Hazard Mitigation Resources#
Many researchers, companies and communities are working hard to develop tools and resources that can help make data science research and development safer. This page is an opportunity to signpost to those projects and tools we know of that might help those looking for ways to implement safety precautions in their work to prevent Data Hazards.

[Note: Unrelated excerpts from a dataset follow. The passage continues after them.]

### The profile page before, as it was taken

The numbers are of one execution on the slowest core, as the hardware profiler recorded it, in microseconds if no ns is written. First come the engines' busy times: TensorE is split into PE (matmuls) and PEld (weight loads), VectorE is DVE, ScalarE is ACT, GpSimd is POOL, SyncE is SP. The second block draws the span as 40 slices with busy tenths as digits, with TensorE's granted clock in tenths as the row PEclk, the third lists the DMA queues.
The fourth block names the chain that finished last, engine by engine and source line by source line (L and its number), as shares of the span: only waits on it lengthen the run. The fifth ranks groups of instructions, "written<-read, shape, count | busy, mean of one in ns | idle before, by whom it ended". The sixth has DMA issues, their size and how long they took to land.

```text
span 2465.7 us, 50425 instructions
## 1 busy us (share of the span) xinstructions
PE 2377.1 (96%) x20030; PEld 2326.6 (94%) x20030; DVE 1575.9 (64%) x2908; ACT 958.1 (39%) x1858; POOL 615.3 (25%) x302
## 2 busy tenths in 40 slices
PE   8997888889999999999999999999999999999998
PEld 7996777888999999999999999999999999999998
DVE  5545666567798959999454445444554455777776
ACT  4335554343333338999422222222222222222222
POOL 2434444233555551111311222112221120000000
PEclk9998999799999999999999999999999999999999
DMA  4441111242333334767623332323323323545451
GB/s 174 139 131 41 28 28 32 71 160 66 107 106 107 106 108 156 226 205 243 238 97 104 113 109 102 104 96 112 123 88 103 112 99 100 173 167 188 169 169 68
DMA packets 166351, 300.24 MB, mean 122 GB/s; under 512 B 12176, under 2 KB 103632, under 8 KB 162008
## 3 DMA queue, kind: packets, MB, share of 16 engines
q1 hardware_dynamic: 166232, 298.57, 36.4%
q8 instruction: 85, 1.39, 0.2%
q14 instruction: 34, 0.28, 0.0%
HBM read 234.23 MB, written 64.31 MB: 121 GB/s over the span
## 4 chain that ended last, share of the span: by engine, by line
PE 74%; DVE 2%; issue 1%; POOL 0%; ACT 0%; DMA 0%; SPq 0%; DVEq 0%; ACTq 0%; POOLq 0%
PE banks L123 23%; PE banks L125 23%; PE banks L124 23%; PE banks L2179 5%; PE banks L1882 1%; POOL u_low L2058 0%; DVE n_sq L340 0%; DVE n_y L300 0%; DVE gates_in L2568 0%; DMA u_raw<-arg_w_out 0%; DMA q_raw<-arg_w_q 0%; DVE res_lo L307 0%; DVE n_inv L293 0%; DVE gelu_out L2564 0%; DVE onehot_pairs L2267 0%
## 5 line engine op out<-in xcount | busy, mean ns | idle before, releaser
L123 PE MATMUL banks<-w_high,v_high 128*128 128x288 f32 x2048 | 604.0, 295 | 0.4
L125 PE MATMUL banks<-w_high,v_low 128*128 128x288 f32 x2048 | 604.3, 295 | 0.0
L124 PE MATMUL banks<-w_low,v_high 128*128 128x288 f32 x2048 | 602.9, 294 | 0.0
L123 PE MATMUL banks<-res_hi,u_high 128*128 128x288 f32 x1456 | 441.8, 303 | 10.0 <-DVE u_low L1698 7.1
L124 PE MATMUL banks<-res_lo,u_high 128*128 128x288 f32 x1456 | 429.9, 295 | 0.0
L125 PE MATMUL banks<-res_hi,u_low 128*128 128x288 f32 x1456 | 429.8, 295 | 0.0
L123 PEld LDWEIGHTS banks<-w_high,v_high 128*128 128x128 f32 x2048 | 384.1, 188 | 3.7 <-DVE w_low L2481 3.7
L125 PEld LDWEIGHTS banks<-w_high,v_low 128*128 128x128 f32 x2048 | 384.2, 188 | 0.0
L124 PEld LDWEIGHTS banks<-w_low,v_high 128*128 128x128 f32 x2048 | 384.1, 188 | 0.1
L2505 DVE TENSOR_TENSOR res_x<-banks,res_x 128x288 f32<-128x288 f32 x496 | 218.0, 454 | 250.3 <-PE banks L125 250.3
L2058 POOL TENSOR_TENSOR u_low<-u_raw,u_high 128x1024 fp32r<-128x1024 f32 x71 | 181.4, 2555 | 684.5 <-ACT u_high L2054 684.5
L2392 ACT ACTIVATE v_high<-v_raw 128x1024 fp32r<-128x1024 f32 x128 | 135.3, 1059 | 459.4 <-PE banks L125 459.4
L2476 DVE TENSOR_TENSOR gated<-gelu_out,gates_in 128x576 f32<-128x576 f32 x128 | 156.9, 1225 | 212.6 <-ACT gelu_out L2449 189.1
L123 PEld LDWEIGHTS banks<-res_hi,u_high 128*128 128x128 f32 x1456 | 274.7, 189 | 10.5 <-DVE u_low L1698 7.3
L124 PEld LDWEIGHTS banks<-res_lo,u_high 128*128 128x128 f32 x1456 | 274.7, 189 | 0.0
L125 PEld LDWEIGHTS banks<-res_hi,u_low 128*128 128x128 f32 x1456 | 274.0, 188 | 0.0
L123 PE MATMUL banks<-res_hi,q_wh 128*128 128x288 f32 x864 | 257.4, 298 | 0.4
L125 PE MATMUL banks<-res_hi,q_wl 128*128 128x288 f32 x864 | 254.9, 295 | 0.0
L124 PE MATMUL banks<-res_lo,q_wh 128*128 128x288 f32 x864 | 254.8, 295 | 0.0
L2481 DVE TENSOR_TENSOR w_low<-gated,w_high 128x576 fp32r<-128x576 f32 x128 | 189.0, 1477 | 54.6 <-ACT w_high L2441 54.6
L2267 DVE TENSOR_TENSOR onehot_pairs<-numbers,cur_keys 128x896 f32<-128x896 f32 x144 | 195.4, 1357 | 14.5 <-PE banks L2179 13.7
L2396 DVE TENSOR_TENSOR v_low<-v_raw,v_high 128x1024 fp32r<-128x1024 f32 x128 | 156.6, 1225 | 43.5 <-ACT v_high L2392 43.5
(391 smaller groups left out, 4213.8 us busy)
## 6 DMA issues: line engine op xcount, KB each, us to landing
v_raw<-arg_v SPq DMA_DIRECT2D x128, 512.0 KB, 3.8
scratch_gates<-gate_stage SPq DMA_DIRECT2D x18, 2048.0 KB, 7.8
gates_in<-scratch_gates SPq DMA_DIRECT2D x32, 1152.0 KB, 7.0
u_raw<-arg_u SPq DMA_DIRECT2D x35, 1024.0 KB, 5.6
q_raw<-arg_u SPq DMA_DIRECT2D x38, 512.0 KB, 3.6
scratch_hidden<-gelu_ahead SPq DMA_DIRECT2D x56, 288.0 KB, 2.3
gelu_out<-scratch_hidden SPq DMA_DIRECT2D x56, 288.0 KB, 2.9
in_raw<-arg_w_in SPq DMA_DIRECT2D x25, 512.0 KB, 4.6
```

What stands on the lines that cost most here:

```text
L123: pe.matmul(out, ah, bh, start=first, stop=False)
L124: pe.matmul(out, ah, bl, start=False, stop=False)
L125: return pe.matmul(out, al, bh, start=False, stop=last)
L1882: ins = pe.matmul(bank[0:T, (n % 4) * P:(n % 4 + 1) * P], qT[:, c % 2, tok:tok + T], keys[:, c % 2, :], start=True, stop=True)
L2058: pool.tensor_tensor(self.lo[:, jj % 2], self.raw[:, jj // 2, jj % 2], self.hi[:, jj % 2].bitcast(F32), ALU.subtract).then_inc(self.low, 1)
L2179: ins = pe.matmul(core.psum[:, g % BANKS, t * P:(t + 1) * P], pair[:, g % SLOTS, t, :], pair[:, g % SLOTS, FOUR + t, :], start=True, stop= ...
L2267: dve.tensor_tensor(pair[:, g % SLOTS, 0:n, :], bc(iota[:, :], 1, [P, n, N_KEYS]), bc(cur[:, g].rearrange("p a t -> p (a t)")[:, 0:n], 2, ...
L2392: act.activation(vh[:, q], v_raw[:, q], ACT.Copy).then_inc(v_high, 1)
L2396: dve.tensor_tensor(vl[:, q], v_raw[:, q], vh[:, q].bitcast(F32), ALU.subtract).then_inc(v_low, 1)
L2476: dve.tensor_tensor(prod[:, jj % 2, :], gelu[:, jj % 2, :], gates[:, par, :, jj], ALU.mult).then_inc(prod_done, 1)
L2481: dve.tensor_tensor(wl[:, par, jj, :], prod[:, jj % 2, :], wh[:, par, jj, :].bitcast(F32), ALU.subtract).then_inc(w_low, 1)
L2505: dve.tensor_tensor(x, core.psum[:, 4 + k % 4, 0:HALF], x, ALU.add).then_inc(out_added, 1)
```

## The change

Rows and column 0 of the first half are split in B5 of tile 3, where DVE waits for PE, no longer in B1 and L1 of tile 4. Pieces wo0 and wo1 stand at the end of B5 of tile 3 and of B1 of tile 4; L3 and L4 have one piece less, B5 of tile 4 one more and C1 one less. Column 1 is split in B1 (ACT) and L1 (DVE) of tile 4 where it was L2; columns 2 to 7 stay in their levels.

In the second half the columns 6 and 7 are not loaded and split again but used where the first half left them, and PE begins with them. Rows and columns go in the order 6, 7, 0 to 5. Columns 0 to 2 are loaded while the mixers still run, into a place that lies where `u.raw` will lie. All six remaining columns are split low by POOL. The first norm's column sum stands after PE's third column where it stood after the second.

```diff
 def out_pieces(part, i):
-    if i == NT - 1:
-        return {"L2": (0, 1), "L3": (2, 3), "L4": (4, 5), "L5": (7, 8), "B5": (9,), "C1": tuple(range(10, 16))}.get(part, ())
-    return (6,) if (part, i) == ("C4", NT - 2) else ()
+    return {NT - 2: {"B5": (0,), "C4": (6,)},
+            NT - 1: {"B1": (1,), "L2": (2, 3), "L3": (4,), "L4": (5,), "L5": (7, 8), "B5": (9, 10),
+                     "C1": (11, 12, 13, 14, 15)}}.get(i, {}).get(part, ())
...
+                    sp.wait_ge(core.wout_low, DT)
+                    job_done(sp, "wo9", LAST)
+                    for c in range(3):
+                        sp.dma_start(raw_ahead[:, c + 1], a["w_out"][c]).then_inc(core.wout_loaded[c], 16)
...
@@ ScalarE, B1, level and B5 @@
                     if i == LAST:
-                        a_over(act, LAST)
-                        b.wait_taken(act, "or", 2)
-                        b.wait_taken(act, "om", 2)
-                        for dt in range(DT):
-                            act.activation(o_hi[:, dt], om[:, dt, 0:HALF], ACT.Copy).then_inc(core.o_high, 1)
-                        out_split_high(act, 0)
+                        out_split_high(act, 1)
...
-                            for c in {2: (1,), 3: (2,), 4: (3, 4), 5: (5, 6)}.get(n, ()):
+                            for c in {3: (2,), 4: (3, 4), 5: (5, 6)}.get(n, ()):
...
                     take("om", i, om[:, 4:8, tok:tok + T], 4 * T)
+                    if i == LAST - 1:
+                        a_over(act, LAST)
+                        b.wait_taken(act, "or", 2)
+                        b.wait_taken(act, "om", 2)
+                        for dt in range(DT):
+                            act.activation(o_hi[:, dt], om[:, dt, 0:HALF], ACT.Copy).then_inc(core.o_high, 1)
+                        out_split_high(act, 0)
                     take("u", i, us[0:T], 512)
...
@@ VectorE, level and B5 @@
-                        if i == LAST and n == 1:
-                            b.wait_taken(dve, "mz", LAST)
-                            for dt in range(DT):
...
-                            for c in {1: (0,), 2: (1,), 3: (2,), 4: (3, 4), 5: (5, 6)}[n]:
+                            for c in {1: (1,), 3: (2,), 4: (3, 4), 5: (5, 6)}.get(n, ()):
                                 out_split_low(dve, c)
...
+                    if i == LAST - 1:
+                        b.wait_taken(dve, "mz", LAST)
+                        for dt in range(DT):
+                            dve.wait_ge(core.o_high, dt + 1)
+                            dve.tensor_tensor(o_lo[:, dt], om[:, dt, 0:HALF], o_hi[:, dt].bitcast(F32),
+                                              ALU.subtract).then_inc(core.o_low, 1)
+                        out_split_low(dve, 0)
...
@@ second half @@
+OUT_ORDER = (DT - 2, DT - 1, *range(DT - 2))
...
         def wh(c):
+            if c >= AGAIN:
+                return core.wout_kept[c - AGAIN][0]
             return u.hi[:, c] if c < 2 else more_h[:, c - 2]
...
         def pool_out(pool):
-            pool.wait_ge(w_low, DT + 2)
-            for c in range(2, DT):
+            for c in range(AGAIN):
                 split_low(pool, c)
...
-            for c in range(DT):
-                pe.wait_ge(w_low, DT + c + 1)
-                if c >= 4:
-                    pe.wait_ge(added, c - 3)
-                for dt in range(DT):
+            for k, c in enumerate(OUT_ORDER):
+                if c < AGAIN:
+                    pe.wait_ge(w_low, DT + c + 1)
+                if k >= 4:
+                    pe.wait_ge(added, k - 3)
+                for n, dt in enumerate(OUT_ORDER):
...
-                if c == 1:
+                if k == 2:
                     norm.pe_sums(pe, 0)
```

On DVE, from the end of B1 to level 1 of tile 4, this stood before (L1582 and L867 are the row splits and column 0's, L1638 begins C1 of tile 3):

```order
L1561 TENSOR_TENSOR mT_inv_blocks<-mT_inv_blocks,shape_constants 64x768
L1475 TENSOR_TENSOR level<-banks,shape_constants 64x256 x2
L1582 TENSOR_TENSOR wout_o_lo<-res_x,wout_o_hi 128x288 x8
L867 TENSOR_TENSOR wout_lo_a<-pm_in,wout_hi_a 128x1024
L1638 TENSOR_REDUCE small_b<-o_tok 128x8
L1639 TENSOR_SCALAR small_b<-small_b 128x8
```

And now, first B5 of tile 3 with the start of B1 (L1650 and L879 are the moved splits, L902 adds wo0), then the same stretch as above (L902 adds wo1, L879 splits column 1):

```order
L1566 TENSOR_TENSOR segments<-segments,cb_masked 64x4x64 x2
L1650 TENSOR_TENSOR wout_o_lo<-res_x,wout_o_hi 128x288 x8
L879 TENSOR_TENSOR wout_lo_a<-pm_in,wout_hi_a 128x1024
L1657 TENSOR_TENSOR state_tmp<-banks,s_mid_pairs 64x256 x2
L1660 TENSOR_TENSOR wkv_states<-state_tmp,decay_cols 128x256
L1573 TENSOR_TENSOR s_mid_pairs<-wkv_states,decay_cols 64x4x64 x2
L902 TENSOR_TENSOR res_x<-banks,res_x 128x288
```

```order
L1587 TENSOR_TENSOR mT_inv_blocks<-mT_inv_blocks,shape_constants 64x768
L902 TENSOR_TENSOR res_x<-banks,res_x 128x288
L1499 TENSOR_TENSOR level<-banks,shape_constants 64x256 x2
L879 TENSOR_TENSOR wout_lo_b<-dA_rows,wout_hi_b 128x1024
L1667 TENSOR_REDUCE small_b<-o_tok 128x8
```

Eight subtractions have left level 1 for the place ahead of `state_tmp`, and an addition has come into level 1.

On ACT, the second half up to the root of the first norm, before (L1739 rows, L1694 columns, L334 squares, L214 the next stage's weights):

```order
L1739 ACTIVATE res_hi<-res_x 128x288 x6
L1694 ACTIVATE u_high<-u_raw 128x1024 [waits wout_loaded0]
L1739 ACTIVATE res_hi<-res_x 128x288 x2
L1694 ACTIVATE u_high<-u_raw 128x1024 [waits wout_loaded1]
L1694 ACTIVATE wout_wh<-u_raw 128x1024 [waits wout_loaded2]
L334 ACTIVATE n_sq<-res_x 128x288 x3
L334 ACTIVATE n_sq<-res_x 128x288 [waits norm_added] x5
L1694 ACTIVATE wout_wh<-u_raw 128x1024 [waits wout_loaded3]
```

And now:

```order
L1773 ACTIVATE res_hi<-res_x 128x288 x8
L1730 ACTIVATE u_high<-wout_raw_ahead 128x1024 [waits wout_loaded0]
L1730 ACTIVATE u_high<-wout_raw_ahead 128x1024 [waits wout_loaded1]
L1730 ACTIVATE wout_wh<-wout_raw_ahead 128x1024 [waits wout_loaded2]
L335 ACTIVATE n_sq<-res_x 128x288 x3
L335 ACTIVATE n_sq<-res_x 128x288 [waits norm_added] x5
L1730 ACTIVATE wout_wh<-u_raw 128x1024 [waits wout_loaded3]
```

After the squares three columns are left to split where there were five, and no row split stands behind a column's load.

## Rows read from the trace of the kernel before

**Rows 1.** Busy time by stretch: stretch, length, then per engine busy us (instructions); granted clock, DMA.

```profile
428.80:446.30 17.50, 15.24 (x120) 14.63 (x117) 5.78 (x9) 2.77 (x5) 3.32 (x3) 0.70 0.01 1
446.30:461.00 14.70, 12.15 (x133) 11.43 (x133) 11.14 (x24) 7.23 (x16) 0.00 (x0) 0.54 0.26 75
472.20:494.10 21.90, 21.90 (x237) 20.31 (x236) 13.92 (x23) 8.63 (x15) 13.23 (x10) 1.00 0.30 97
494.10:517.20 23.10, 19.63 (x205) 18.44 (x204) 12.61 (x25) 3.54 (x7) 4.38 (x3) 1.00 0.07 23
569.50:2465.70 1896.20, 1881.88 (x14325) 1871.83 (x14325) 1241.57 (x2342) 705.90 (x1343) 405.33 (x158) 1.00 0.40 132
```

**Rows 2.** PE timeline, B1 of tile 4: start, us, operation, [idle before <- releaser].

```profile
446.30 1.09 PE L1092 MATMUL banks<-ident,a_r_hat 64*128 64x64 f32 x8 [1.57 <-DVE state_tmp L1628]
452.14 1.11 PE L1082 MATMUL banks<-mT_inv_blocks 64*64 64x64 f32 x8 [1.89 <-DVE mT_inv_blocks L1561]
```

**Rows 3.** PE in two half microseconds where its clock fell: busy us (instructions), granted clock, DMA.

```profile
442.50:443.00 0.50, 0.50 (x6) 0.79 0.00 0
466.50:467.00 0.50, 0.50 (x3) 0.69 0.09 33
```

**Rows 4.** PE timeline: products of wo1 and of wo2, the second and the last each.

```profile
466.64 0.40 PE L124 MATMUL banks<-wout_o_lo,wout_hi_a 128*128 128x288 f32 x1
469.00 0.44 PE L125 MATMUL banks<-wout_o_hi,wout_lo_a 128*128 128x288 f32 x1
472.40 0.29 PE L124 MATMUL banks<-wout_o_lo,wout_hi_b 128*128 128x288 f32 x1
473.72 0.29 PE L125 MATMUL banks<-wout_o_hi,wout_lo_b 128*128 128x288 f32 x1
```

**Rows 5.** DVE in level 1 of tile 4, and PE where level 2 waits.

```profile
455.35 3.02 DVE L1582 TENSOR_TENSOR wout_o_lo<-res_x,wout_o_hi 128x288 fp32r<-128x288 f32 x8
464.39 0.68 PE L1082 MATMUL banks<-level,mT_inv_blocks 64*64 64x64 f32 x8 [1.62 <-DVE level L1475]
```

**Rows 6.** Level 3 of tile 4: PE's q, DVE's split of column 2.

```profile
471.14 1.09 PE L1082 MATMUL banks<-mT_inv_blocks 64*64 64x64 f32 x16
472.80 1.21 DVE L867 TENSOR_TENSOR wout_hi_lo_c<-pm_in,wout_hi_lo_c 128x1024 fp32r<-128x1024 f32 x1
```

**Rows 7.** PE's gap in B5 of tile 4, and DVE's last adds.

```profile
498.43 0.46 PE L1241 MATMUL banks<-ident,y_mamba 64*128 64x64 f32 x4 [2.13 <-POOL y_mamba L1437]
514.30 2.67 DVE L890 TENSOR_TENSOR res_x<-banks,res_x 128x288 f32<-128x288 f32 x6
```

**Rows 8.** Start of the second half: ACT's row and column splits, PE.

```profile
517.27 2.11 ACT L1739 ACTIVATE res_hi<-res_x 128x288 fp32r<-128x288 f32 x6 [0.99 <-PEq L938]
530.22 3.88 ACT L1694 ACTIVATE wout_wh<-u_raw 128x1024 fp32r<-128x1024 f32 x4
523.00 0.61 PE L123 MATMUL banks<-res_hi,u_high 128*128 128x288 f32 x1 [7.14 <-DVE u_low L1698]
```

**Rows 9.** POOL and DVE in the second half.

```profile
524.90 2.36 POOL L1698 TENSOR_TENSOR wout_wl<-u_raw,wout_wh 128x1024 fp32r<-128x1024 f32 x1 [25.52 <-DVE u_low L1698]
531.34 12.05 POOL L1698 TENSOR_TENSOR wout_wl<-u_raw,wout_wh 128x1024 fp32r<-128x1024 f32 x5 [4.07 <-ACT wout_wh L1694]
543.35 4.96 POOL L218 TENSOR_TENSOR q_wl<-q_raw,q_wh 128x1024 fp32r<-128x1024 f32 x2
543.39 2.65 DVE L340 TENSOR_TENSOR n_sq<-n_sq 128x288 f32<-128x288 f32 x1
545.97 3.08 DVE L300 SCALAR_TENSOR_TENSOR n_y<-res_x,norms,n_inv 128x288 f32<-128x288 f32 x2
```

If you have a tool to add, please submit a pull request with the relevant template, or if you don’t use GitHub please send us an email.
Documentation#
Datasheets for Data Sets
By: Gebru, T., Morgenstern, J., Vecchione, B., Vaughan, J.W., Wallach, H., Iii, H.D. and Crawford, K.
About: A framework for documenting dataset creation to facilitate communication between dataset creators and consumers.
Availability: The paper is available freely.
Model Cards for Model Reporting
By: Mitchell, M., Wu, S., Zaldivar, A., Barnes, P., Vasserman, L., Hutchinson, B., Spitzer, E., Raji, I.D. and Gebru, T.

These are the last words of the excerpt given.